Your assignment:
The required output consists solely of the lines from the line containing "Prior Instruction I-2239" through the end of the records, copied exactly.

Data:
—————
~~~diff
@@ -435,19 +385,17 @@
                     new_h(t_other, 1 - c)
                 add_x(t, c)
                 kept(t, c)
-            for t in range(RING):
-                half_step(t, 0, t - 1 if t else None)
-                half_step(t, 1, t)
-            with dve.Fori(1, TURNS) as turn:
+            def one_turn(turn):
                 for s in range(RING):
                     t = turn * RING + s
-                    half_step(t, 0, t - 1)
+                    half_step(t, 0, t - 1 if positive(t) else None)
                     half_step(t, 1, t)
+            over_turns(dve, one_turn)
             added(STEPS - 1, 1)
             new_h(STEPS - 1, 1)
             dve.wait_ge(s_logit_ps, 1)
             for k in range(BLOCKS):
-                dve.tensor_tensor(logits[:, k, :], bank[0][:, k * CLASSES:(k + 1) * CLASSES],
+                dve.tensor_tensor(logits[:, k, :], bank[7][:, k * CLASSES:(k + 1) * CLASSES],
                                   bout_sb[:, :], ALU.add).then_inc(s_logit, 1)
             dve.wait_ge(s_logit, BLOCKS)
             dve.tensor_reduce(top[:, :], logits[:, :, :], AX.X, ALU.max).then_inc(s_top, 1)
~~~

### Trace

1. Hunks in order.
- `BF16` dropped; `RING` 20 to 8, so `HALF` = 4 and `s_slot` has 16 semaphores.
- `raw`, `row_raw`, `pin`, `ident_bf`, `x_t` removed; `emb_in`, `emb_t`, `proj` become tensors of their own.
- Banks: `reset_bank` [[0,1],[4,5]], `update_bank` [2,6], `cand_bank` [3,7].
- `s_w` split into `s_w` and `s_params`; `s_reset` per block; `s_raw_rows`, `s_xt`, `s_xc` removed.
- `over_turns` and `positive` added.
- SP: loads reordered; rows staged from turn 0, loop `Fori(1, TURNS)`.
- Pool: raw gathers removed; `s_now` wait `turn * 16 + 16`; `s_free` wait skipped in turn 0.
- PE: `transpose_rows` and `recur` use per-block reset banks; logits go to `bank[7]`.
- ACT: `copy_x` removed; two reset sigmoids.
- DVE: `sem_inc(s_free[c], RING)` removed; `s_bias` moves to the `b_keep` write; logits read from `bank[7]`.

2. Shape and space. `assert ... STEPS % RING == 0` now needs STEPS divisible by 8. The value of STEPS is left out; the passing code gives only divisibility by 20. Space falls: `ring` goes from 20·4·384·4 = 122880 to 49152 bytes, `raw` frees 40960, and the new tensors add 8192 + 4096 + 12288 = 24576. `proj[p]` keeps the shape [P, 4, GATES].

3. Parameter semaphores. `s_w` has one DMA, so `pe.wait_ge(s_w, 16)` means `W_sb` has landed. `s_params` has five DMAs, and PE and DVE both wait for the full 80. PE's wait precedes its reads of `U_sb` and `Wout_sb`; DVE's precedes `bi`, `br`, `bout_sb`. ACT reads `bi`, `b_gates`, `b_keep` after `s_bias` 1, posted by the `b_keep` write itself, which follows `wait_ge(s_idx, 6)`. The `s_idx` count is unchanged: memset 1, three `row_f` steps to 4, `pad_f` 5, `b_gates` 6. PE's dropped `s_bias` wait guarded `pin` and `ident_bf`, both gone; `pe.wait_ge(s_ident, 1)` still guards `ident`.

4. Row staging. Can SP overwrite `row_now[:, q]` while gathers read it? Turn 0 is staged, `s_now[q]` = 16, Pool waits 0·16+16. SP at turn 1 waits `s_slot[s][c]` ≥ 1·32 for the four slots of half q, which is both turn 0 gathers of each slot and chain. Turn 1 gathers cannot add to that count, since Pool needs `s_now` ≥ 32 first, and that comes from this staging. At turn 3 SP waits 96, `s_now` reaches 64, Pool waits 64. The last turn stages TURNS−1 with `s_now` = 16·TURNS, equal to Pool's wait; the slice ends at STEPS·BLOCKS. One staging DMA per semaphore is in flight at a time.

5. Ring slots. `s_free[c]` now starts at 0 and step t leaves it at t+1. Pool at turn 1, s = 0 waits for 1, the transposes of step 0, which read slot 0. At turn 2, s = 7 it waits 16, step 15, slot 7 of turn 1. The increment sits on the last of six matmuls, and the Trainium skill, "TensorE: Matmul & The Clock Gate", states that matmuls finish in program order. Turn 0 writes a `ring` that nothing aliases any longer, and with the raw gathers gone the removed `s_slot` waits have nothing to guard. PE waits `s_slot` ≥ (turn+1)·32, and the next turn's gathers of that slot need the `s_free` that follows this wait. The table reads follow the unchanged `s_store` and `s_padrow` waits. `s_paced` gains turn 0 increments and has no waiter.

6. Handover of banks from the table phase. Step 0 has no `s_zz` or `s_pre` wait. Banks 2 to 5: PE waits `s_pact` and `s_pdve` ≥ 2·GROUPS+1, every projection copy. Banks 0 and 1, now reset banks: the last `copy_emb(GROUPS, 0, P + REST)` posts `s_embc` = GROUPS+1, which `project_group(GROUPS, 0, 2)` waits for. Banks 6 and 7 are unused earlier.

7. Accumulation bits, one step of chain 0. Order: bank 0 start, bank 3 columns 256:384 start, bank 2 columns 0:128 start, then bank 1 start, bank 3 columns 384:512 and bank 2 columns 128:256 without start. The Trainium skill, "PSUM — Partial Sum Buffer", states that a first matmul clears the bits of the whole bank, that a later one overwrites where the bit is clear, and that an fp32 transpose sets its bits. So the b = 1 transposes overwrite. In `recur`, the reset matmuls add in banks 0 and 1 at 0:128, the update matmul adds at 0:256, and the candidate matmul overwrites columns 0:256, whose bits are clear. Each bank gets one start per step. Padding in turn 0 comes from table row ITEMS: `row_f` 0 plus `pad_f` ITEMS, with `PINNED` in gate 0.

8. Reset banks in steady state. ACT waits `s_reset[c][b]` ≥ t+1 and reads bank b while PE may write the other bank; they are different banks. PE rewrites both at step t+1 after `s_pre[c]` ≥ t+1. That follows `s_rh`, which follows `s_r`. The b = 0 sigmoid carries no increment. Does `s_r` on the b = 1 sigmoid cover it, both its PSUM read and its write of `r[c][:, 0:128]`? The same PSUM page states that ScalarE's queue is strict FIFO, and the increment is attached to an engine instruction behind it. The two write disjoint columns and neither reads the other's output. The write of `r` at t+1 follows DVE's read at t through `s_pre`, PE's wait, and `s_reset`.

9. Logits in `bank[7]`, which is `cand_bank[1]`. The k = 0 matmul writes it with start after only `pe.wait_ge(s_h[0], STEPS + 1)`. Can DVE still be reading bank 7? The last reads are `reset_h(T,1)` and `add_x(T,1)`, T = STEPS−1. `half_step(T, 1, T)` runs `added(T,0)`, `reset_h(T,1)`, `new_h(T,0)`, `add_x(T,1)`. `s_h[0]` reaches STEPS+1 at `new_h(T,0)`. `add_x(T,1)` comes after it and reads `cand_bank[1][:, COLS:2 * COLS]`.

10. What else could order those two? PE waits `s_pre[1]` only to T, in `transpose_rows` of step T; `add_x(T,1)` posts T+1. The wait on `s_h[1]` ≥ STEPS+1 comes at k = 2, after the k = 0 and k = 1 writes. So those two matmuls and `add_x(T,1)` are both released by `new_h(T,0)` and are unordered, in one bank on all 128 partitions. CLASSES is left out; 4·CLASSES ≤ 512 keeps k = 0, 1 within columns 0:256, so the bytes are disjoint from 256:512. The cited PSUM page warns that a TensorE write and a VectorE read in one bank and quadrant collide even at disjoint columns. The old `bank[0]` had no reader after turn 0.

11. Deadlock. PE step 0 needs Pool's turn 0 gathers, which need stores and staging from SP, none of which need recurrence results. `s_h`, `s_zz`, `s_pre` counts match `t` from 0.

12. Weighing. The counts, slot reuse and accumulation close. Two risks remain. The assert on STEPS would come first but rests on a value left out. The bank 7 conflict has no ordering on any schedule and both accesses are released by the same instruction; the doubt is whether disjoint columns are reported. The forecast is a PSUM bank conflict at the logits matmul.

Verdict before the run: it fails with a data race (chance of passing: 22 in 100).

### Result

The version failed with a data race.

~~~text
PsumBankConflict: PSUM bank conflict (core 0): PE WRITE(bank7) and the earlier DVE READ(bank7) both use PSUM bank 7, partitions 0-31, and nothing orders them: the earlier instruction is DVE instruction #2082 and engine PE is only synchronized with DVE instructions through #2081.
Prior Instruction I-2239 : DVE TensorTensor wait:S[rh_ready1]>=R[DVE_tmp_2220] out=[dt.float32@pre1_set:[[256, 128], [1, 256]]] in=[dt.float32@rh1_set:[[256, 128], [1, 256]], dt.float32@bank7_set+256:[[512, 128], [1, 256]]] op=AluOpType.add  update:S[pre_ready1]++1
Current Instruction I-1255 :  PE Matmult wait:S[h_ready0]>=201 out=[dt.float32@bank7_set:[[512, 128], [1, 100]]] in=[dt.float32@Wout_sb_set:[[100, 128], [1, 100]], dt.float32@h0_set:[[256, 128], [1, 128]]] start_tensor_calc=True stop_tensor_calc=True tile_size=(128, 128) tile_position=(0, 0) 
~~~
—————
Output of the task:
Prior Instruction I-2239 : DVE TensorTensor wait:S[rh_ready1]>=R[DVE_tmp_2220] out=[dt.float32@pre1_set:[[256, 128], [1, 256]]] in=[dt.float32@rh1_set:[[256, 128], [1, 256]], dt.float32@bank7_set+256:[[512, 128], [1, 256]]] op=AluOpType.add  update:S[pre_ready1]++1
Current Instruction I-1255 :  PE Matmult wait:S[h_ready0]>=201 out=[dt.float32@bank7_set:[[512, 128], [1, 100]]] in=[dt.float32@Wout_sb_set:[[100, 128], [1, 100]], dt.float32@h0_set:[[256, 128], [1, 128]]] start_tensor_calc=True stop_tensor_calc=True tile_size=(128, 128) tile_position=(0, 0) 
~~~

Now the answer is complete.